_TASK REQUIREMENTS_
If a line in the entries below includes the string "against", copy it out.
┌─ INFORMATION SHOWN
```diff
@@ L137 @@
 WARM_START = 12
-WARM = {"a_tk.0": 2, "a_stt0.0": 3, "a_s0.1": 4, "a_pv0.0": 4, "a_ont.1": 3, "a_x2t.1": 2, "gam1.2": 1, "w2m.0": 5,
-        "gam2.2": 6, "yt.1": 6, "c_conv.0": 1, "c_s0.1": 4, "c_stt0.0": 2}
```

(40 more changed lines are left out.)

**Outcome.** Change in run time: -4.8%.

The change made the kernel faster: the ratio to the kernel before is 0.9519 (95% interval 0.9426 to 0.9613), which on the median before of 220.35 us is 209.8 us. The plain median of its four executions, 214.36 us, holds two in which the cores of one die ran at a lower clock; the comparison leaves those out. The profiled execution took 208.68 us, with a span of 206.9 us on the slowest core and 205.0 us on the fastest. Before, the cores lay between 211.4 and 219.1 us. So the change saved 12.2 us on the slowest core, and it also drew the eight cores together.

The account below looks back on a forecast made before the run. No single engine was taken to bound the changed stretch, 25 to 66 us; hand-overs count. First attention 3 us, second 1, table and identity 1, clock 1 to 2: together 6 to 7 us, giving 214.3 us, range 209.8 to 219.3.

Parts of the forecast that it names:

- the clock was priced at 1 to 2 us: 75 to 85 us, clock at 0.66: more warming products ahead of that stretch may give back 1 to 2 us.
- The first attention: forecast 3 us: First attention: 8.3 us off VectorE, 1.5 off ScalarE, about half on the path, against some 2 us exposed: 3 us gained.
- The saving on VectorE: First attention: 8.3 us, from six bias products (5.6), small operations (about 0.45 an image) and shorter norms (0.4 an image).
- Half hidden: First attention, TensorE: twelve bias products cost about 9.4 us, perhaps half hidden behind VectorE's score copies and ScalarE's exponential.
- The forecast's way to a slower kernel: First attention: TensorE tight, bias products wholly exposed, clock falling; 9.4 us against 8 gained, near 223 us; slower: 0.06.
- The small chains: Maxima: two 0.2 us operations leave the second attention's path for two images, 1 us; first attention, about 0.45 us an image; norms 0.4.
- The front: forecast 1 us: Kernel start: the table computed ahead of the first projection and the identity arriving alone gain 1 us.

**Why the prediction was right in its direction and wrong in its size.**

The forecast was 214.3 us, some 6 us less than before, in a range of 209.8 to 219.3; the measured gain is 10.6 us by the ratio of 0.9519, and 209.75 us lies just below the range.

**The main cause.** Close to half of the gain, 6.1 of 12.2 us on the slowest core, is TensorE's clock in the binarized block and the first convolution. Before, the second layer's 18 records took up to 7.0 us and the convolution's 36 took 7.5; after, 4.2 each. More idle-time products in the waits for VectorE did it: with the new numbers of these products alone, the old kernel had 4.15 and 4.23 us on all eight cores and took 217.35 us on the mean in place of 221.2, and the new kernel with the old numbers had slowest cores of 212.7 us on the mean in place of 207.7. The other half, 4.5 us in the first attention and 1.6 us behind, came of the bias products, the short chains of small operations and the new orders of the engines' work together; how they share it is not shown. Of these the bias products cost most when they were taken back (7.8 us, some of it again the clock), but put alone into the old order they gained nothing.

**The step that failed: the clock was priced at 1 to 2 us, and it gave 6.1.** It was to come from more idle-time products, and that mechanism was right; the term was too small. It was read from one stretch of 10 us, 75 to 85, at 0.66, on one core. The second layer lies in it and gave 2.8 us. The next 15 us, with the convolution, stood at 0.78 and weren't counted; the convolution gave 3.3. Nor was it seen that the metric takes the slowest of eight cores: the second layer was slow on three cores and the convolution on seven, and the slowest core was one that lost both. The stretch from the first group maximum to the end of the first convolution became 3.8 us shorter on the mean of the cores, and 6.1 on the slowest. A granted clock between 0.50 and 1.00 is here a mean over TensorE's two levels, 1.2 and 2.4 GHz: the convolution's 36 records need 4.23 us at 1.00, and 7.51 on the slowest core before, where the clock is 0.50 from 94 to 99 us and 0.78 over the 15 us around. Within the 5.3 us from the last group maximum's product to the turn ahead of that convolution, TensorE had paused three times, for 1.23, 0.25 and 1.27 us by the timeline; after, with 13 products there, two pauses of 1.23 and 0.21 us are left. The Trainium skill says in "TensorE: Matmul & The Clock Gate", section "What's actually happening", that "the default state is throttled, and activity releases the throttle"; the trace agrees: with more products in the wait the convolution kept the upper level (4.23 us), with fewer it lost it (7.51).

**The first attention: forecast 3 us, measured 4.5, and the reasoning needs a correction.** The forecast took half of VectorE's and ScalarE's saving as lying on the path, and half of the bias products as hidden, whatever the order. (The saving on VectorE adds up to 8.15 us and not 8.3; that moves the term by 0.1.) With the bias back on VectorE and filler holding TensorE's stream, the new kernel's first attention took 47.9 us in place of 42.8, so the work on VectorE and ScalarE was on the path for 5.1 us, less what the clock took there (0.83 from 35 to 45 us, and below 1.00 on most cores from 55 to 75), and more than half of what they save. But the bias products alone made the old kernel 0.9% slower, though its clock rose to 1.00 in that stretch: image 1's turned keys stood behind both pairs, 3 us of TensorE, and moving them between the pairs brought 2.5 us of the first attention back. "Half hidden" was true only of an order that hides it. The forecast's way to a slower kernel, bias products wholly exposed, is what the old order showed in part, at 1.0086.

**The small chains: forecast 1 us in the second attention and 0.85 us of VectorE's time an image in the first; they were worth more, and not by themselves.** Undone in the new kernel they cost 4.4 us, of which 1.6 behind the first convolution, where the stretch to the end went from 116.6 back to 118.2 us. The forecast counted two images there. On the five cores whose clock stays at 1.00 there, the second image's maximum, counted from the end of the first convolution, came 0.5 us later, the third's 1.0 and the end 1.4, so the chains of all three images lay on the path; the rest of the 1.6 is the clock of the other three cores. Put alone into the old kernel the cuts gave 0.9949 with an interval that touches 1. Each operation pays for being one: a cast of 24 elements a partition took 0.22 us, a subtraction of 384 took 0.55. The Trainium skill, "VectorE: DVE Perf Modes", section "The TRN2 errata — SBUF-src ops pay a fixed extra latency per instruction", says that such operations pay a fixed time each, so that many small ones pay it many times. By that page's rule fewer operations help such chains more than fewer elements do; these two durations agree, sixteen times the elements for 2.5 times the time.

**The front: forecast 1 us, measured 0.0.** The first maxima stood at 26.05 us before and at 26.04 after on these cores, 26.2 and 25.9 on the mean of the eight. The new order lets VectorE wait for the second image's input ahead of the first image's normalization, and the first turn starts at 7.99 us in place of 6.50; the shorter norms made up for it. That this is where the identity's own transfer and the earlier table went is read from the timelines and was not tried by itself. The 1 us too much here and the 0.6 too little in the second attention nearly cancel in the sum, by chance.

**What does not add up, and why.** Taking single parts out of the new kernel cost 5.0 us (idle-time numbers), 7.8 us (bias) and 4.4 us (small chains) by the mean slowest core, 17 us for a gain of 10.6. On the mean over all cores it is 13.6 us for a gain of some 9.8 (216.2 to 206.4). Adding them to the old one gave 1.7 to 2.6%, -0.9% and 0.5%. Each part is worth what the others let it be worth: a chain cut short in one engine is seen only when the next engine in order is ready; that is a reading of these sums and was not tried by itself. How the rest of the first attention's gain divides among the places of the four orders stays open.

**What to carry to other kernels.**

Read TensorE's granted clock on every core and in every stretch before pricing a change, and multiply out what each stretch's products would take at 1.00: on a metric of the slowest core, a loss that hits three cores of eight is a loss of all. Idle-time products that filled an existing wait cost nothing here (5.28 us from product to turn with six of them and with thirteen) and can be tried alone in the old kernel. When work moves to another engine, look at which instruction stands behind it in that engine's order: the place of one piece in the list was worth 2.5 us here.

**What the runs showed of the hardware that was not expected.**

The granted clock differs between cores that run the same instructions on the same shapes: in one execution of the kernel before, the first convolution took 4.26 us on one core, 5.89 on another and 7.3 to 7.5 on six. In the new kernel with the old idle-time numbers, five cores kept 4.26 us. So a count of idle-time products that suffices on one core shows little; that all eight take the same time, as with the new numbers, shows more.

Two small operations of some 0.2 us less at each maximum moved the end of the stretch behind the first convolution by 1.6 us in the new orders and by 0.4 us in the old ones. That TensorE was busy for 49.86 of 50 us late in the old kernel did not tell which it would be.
└─
_EXERCISE RESPONSE_
- The first attention: forecast 3 us: First attention: 8.3 us off VectorE, 1.5 off ScalarE, about half on the path, against some 2 us exposed: 3 us gained.
- The forecast's way to a slower kernel: First attention: TensorE tight, bias products wholly exposed, clock falling; 9.4 us against 8 gained, near 223 us; slower: 0.06.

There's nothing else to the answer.